Effects on Blood Sugar
There is a disagreement in the medical literature as to whether or not niacin increases sugar and hemoglobin A1c levels, a measure of sugar control, in the blood.

Effects on Uric Acid Levels
Niacin in high doses has been shown to reduce urinary excretion of uric acid. It may also induce consistent increases in blood uric acid levels, and potentially cause gout.

Effects on Blood Pressure
Niacin dilates blood vessels and lowers blood pressure, which can cause rapid heart rate, heart rhythm disturbances and fainting, particularly in patients with high blood pressure taking medications.

Vitamin B5 – pantothenic acid, calcium D-pantothenate, D-pan­thenol, pantothenol
Daily Maximum Recommended Intake: 5 milligrams

Large amounts of pantothenic acid taken orally can cause diarrhea.

Vitamin B6 – pyridoxine
Daily Maximum Recommended Intake: 1.7 milligrams

Effects on Nerves
Vitamin B6 can cause reversible sensory nerve changes and gradual progressive muscle incoordination in doses greater than 1.0 grams daily, although toxicity can occur with lower doses.

Effects on Skin
Cases of a rapidly developing inflammatory disorder of the face, known as rosacea, is associated with daily ingestion of high-dose vitamins B6 and B12, and photosensitiv­ity caused by vitamin B6 has been described.

Other Effects
Vitamin B6 can cause nausea, vomiting, abdominal pain, headache, drowsiness, allergic reactions, and breast soreness or enlargement.
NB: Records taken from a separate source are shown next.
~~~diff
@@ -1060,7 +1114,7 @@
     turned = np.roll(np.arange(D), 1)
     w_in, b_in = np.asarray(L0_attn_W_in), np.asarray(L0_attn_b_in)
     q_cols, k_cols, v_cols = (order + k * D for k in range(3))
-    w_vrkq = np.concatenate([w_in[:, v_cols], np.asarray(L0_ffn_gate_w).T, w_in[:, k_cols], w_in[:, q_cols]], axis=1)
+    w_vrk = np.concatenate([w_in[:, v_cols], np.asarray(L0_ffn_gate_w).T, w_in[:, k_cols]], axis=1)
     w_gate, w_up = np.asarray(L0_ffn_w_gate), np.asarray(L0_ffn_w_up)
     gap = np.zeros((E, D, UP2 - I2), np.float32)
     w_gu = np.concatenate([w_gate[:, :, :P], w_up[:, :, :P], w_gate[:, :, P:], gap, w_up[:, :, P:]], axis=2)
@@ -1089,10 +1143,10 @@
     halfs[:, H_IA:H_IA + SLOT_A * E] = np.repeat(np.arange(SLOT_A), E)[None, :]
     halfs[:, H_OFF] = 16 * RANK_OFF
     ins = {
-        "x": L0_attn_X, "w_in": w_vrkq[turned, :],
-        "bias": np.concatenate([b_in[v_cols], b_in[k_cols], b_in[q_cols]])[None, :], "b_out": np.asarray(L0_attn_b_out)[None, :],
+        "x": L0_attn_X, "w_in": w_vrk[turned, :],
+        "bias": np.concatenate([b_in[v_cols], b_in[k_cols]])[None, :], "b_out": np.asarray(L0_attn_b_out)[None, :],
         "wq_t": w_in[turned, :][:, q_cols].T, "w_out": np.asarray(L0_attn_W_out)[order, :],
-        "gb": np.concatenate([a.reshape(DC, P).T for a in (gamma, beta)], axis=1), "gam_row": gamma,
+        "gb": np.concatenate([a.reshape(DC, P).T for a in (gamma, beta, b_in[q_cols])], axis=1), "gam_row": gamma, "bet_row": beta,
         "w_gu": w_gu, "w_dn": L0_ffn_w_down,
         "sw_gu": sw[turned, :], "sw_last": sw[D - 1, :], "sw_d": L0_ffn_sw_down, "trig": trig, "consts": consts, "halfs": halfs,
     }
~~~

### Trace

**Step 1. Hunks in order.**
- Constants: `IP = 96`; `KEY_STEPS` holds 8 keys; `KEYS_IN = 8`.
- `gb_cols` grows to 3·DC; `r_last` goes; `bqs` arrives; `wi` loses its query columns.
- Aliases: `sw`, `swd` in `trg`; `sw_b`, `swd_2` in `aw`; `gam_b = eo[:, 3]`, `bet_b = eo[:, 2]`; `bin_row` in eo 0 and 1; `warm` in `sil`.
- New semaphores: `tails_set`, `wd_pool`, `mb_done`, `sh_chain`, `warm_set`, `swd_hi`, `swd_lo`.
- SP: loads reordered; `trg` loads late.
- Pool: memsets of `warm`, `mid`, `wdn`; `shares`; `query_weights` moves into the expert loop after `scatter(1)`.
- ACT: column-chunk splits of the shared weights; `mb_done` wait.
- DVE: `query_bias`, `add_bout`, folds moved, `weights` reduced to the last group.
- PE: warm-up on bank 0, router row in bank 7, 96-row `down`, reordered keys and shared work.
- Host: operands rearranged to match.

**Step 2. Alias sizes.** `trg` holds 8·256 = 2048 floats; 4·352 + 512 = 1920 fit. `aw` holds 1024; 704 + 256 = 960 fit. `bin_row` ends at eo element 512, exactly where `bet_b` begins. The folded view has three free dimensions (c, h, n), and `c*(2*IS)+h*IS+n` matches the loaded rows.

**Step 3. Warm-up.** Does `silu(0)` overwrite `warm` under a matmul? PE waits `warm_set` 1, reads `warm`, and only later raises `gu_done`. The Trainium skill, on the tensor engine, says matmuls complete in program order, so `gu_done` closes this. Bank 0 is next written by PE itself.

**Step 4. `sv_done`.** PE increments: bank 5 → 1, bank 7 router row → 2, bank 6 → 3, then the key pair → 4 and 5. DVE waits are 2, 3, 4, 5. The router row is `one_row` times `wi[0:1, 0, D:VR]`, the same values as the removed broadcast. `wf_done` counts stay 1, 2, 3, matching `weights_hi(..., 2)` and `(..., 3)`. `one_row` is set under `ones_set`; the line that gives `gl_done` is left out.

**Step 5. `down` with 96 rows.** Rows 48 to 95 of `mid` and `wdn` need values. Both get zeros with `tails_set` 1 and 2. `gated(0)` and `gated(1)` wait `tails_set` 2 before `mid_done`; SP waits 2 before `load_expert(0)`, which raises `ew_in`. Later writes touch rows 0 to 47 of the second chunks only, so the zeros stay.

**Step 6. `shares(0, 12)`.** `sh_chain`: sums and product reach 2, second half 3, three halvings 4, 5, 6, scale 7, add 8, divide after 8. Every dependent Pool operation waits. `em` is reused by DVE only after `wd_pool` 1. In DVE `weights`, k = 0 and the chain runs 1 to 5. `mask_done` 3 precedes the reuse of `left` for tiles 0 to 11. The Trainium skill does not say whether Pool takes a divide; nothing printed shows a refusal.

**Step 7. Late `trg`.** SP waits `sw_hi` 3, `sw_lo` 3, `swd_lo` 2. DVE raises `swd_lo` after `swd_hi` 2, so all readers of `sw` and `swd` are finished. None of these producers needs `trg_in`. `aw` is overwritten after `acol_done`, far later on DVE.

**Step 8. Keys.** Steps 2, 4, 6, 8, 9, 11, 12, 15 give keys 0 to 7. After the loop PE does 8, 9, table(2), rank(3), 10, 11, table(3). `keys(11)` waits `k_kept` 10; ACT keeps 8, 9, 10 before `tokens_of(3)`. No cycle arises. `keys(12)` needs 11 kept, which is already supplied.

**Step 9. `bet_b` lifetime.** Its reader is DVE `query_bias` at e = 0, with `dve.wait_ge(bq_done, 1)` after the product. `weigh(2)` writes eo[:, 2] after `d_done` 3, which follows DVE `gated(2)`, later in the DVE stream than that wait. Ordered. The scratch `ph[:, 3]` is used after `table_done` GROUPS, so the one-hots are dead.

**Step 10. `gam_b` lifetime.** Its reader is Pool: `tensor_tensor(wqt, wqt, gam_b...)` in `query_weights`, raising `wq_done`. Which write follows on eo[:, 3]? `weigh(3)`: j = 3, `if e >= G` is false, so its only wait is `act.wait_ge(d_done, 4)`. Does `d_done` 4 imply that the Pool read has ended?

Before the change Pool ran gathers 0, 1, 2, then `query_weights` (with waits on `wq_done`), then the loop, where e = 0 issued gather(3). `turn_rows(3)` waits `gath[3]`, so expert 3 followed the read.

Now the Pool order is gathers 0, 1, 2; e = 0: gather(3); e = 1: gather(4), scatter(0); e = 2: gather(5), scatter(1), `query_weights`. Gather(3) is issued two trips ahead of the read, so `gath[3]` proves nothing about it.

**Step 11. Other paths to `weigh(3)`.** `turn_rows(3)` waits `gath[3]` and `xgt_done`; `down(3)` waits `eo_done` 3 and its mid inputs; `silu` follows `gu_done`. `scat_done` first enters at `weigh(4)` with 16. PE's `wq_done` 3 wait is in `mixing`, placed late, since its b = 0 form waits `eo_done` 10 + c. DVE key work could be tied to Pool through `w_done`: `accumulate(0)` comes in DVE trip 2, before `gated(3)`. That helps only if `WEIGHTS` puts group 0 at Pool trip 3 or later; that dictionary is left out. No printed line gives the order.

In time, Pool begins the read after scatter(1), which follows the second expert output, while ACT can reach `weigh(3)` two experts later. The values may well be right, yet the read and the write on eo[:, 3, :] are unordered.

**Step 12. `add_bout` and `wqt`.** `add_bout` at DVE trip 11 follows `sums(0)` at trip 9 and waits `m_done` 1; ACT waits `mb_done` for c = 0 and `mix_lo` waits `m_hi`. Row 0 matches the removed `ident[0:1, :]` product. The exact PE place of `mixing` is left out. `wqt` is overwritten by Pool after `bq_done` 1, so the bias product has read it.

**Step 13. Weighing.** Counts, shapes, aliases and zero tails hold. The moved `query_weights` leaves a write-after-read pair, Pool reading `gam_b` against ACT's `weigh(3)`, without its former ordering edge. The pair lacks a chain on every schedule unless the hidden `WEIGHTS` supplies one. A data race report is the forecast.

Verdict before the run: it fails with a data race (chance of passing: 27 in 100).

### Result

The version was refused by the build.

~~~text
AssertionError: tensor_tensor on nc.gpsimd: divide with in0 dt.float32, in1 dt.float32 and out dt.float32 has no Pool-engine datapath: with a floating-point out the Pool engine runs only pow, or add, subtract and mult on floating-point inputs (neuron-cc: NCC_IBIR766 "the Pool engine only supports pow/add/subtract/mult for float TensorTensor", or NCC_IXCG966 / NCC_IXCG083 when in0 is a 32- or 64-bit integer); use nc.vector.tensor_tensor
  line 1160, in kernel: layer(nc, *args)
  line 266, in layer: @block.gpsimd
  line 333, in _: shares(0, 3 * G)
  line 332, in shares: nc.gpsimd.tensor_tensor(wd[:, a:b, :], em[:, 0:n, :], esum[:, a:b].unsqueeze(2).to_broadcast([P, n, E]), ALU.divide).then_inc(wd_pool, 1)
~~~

Vitamin B9 – folic acid, 5-meth­yltetrahydrofolate, folacin, folate, L-methyfolate
Daily Maximum Recommended Intake: 400 micrograms if from food, 200 micrograms if synthetic

GI Effects
This vitamin is well-tolerated when taken in doses less than 1.0 milligrams per day; however, doses over 5.0 mil­ligrams per day can cause abdominal cramps, diarrhea and rash.

Effects on Nervous System
Large doses of folic acid, more than 15 milligrams per day, can cause altered sleep patterns, irritability, con­fusion, worsening of seizure frequency, nausea and flatulence; they can also precipitate or exacerbate nerve changes in people deficient in vitamin B12.

Intellectual Decline
One study of 3,718 Chicago resi­dents found that people over 65 years of age who consumed an average of 0.74 milligrams per day of folic acid had twice as rapid cognitive decline than those consuming an average of 0.19 milligrams per day.

Effects on the Heart
Two multicenter randomized controlled trials with more than 4,300 participants suggested that taking 0.8 to 1.2 milligrams of folic acid per day might increase the risk of major adverse coronary events.

Prostate Cancer
A large study among 295,344 men found that men who take a multivita­min more than seven times per week and who also took a separate folic acid supplement had an increased risk of developing prostate cancer. A random­ized clinical trial of aspirin and folic acid supplementation for the preven­tion of colorectal cancer found that men taking folic acid supplements of 1.0 milligrams daily had a higher risk of developing prostate cancer over a 10-year period compared to those tak­ing a placebo.

Vitamin B12 – cyanocobalamin, hydroxocobalamin, methylcobalamin
Daily Maximum Recommended Intake: 2.4 micrograms

Vitamin B12 can cause diarrhea, blood clots, itching, hives and ana­phylaxis. Vitamin B12 at levels of 20 micrograms per day and pyridoxine at levels of 80 milligrams per day may cause intense redness of the skin with nodules, papules and pustules on the face and nose.

Vitamin C – ascorbic acid
Daily Maximum Recommended Intake: 90 milligrams

GI Effects
The adverse effects of oral vitamin C depend on the dose and include nau­sea, vomiting, irritation of the esopha­gus, heartburn, abdominal cramps, GI obstruction, flushing and diarrhea when several grams are taken at once.

Long-term intake of vitamin C may cause the development of stones in the urinary tract and kidney.

Heart Effects
A study in 573 middle-aged women and men who did not have the symptoms of cardiovascular disease found that supplemental intake of 500 milligrams of vitamin C daily for 18 months can cause a 2.5-fold increased rate of inner wall thickening of the carotid artery in nonsmoking men and a five-fold increased rate in male or fe­male smokers. In a study among more than 1,900 postmenopausal women with diabetes, intake of supplemental vitamin C was dose-related to in­creased risk of coronary artery disease and cardiovascular disease mortality.